If the act of Sampling also has a more specific sampling location, it must necessarily be contained within the geometry of the FoI

(b) an act of observation has (i) a feature of interest, and (ii) (usually) a sensor.

The FoI usually has spatiality. The (proximate) FoI of an observation is often a Sample, which was the result of an act of Sampling (see (a)).

The Sensor may also have a location, which is only the same as the FoI for in-situ observations. The Sensor may be in a lab, which would usually be at a different location (and may not be interesting).

So the act-of-observation does not have a direct property related to spatiality.
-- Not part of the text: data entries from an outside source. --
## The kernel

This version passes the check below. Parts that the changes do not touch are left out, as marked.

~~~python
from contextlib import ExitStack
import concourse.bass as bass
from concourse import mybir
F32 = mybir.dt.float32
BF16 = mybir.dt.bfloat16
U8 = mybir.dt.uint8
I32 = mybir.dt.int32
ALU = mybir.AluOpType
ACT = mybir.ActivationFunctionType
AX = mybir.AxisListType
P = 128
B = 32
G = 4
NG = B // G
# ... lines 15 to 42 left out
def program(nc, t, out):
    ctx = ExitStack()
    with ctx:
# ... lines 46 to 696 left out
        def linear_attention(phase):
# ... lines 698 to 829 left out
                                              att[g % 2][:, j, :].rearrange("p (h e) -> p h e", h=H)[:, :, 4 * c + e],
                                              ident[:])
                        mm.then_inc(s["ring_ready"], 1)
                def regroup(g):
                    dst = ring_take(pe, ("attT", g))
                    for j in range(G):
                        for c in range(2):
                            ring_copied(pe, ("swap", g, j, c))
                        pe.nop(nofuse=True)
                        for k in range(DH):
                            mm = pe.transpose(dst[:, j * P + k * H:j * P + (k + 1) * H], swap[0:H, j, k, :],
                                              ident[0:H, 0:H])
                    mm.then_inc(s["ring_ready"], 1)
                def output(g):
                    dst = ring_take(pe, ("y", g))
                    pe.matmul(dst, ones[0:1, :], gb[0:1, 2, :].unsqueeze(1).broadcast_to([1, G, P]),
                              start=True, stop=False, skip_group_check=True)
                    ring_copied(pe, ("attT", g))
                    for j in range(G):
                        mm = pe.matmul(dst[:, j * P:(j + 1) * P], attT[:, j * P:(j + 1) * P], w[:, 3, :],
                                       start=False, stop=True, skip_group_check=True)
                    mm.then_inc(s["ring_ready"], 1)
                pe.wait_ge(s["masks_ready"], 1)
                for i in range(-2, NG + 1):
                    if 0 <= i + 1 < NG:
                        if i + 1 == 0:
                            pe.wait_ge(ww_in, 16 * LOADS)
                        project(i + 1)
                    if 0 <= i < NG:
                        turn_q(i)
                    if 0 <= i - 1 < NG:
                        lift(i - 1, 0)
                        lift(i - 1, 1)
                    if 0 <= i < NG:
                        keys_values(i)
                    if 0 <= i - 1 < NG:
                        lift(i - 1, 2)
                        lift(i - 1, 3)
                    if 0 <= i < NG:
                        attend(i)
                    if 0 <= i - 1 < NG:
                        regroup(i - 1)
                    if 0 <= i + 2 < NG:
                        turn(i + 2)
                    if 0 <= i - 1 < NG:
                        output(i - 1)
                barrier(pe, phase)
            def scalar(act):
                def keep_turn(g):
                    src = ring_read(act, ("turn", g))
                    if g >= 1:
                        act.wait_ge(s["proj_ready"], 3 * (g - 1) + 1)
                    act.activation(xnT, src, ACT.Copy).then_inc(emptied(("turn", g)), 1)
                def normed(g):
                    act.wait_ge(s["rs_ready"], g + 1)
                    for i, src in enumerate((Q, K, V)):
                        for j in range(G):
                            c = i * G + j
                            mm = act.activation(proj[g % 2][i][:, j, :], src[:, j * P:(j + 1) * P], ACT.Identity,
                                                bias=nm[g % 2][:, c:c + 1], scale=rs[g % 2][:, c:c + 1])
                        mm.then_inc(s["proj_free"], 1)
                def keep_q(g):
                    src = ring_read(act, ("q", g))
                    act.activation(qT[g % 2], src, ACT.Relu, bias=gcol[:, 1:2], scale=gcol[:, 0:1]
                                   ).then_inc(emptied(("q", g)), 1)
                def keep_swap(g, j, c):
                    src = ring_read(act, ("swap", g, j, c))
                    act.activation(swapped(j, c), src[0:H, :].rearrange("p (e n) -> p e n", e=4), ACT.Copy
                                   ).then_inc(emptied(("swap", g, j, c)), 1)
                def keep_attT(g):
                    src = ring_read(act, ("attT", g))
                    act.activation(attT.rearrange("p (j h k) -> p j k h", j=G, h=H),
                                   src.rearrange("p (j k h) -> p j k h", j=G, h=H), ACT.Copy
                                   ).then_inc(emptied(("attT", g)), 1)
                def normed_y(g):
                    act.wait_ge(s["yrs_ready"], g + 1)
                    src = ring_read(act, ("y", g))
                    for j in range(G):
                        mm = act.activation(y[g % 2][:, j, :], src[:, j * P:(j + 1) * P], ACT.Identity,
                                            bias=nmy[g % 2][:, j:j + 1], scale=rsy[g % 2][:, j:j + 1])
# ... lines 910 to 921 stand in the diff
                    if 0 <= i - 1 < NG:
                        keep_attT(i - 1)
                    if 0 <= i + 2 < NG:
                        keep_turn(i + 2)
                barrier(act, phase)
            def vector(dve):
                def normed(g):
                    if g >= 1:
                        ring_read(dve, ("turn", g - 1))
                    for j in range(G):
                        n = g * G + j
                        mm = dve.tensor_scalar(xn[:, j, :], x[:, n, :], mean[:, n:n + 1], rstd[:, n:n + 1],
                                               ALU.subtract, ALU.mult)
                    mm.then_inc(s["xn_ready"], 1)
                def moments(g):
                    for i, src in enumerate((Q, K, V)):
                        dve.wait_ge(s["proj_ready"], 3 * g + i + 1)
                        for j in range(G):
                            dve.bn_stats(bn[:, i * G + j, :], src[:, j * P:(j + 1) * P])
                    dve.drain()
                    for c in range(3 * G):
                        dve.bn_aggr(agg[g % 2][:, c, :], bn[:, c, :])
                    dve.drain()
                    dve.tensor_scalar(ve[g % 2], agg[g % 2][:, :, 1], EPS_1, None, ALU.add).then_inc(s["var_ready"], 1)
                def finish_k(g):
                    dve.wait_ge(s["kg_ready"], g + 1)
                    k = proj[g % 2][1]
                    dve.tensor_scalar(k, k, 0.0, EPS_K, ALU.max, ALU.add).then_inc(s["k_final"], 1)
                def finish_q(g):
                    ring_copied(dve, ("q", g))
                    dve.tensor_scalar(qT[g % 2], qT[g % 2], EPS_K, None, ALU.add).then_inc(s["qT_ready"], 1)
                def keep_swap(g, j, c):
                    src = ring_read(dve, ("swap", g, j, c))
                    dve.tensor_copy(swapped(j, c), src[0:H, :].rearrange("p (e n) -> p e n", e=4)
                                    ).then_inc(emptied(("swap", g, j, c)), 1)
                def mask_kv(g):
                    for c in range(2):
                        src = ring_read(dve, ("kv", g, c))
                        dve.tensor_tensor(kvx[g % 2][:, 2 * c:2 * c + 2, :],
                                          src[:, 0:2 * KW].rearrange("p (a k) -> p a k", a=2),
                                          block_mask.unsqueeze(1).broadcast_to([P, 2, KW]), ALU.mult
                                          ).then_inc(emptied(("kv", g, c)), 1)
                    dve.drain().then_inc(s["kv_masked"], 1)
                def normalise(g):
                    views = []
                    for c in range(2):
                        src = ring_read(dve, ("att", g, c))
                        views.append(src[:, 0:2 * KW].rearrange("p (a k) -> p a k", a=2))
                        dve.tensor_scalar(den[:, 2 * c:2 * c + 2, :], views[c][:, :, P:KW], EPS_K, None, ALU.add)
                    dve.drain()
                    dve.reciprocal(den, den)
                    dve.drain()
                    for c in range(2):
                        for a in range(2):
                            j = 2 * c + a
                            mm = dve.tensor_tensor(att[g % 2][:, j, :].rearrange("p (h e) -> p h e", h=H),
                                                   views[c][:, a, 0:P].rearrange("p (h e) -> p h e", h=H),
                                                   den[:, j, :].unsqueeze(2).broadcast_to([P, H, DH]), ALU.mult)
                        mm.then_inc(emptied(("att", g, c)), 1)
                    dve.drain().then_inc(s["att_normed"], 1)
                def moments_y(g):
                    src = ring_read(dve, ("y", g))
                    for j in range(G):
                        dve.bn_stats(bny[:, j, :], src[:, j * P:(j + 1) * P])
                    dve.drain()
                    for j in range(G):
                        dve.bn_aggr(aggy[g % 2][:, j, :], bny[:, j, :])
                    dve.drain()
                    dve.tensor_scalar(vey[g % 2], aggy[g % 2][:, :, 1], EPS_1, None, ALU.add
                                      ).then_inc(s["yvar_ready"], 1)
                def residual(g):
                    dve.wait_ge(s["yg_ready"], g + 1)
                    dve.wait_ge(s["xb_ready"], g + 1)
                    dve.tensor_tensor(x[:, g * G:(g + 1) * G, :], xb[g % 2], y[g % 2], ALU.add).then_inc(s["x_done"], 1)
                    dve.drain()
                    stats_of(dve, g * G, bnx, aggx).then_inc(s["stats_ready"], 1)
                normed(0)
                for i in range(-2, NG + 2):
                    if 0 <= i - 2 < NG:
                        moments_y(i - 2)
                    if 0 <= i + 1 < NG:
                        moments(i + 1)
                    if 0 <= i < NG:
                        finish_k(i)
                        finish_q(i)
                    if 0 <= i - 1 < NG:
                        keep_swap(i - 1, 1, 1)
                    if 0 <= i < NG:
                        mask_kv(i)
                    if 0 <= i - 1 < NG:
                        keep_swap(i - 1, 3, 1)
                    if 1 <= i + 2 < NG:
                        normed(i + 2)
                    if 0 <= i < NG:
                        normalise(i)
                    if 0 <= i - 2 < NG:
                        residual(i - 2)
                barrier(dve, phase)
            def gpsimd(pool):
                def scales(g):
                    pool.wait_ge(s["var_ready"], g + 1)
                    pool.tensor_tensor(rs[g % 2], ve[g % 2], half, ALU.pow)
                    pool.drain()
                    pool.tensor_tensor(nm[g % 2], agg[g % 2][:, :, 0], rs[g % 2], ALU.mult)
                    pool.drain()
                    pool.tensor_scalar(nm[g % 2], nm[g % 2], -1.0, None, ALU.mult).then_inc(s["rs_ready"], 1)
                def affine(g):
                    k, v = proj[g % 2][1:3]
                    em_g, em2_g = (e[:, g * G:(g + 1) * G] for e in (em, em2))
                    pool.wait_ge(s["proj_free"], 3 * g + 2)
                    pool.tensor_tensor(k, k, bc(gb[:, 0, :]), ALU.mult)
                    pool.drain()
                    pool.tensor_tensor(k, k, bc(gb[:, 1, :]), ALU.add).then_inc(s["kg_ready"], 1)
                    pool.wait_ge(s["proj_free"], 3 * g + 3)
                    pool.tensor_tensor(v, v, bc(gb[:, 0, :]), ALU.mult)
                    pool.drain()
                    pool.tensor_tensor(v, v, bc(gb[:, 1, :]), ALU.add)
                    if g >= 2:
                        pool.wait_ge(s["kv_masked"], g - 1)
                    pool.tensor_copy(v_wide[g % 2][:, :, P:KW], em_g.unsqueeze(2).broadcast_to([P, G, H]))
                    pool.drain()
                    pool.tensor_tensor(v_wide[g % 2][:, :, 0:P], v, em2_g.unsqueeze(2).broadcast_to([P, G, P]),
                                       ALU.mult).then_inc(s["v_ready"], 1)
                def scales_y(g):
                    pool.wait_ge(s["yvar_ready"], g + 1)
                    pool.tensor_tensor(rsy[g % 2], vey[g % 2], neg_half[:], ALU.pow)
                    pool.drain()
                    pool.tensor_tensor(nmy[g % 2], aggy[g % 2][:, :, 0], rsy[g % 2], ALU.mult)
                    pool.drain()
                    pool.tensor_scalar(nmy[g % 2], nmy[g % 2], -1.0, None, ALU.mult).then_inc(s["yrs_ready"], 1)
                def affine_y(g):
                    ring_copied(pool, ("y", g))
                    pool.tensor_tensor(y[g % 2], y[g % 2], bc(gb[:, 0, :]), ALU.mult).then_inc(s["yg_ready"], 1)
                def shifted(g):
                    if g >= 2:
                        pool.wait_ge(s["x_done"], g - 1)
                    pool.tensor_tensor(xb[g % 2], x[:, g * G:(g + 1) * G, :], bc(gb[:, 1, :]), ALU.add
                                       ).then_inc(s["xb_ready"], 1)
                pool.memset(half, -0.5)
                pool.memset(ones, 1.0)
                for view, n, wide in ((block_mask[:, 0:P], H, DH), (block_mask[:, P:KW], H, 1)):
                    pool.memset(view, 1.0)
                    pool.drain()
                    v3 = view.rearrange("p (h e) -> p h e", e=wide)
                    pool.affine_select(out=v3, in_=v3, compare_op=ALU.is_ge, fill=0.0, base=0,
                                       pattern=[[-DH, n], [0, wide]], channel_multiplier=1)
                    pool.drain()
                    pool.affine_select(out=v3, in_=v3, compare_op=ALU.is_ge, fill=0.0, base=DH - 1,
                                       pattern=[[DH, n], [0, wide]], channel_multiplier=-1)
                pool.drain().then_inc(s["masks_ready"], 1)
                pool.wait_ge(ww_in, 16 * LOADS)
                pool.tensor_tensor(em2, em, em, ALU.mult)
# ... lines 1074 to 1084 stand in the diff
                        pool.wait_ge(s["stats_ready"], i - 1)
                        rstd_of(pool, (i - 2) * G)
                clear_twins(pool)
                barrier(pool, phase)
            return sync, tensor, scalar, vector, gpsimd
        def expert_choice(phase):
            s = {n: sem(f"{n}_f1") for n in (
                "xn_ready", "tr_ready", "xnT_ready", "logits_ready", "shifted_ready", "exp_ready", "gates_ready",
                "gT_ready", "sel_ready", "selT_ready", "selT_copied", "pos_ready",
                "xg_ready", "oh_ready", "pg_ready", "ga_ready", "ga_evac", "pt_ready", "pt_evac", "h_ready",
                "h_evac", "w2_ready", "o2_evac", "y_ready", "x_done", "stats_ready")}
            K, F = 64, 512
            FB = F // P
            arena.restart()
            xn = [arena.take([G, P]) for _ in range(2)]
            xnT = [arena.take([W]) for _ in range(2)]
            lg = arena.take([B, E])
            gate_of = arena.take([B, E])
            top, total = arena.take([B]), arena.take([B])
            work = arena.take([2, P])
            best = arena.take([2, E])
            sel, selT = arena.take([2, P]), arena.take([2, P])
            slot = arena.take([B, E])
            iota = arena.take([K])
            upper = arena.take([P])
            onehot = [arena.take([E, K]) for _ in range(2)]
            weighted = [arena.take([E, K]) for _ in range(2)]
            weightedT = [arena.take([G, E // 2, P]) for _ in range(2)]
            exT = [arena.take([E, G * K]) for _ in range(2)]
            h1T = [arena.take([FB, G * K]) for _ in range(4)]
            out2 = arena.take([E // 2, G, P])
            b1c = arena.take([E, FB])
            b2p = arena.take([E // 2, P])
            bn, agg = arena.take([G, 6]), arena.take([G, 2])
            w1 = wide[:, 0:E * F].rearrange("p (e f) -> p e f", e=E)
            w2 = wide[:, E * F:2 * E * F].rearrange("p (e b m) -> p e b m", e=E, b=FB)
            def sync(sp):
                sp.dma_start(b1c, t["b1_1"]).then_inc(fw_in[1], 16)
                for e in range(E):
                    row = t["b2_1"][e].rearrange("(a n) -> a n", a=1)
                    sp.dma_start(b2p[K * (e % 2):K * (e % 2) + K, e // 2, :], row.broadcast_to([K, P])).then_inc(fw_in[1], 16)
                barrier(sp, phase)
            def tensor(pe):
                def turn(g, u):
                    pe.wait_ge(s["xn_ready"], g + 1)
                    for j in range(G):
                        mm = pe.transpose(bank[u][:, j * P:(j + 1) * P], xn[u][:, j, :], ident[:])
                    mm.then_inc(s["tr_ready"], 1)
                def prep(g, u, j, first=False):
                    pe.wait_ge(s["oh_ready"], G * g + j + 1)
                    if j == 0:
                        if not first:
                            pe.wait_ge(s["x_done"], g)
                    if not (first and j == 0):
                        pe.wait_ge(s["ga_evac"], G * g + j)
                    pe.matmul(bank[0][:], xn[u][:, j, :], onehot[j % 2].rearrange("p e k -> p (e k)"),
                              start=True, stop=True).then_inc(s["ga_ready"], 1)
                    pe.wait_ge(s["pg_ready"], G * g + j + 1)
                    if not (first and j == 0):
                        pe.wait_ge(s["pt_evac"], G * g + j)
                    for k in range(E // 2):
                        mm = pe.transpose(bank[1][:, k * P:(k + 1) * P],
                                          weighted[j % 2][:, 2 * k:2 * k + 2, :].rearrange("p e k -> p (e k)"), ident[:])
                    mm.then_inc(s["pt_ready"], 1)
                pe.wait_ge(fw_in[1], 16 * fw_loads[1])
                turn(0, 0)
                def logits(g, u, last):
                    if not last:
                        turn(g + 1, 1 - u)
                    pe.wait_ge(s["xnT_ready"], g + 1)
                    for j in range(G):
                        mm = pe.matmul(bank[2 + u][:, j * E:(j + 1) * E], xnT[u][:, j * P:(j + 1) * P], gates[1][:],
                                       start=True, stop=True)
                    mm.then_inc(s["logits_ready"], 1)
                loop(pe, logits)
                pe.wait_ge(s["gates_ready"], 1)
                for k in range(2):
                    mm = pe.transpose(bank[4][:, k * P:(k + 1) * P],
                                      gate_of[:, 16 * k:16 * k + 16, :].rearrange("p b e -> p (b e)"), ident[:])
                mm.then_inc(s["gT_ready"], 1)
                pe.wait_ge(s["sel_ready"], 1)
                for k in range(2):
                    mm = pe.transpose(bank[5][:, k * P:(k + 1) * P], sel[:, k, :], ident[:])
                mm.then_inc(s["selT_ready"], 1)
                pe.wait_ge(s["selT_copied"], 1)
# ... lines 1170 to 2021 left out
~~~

The 'locations' are related to the Sample, the FoI, and the Sensor, which may all be different depending on the observational scenario.

nicholascar commented 2 years ago

I am just confirming that the action on this issue for TERN is to create a single shape or a set of shapes to require Observation and Sampling activities to have spatial information either on the activities themselves or via the Site or an intermediary FeatureOfInterest

Yes

how you would constrain this rule over multiple target classes in SHACL?

I think it's just a SHACL or statement, like the or used for the time expression in the TERN ontology's use of time:Instant where you must have at least one way of communicating the value and potentially multiple but not duplicate property use.

So you could have a Sampling that has properties for indicating that it is both geo:sfWithin the Feature BuckingBongStateForrest (or SiteX or CAPADAreaY) and that it has a geo:hasGeometry, but you must have at least one. You cannot have two geometries though. It could be within multiple features (geo:sfWithin BuckingBongStateForrest & NSW).

The SHACL or just points to sh:property shapes which may point to more property shapes...

Did you want an optional property in the Observation and Sampling shapes to indicate that using other spatial relationships such as geo:sfWithin is possible?

I think if you just require that a Sampling either has a geometry, or a Feature/Feature relation to another Feature that has a geometry (this could be a path of geo:sfWithin+) then that's fine. No need to deal with other Feature/Feature links than geo:sfWithin (yeah, geo:sfOverlaps ect could work but letn's not boil the ocean here).

Perhaps the only trick is that where a Sampling can acquire a geometry from a chain of any number of geo:sfWithin links to a Feature that has a geometry, you will have to cater for the SOSA Activity/Feature links initially, so your chain will need to start with sosa:hasFeatureOfInterest.

edmondchuc commented 2 years ago

Hi @nicholascar and @dr-shorthair, I've created a pull request which adds shapes to ensure there is at least 1 geo:hasGeometry or geo:sfWithin on the activity itself or along its chain of sosa:isSampleOf relationships via its sosa:hasFeatureOfInterest.

Please have a review of https://github.com/ternaustralia/ontology_tern/pull/170 if you have time. I will merge this in by the end of the week and make a minor release. Cheers.

dr-shorthair commented 2 years ago

Sorry I missed this request earlier. Nice.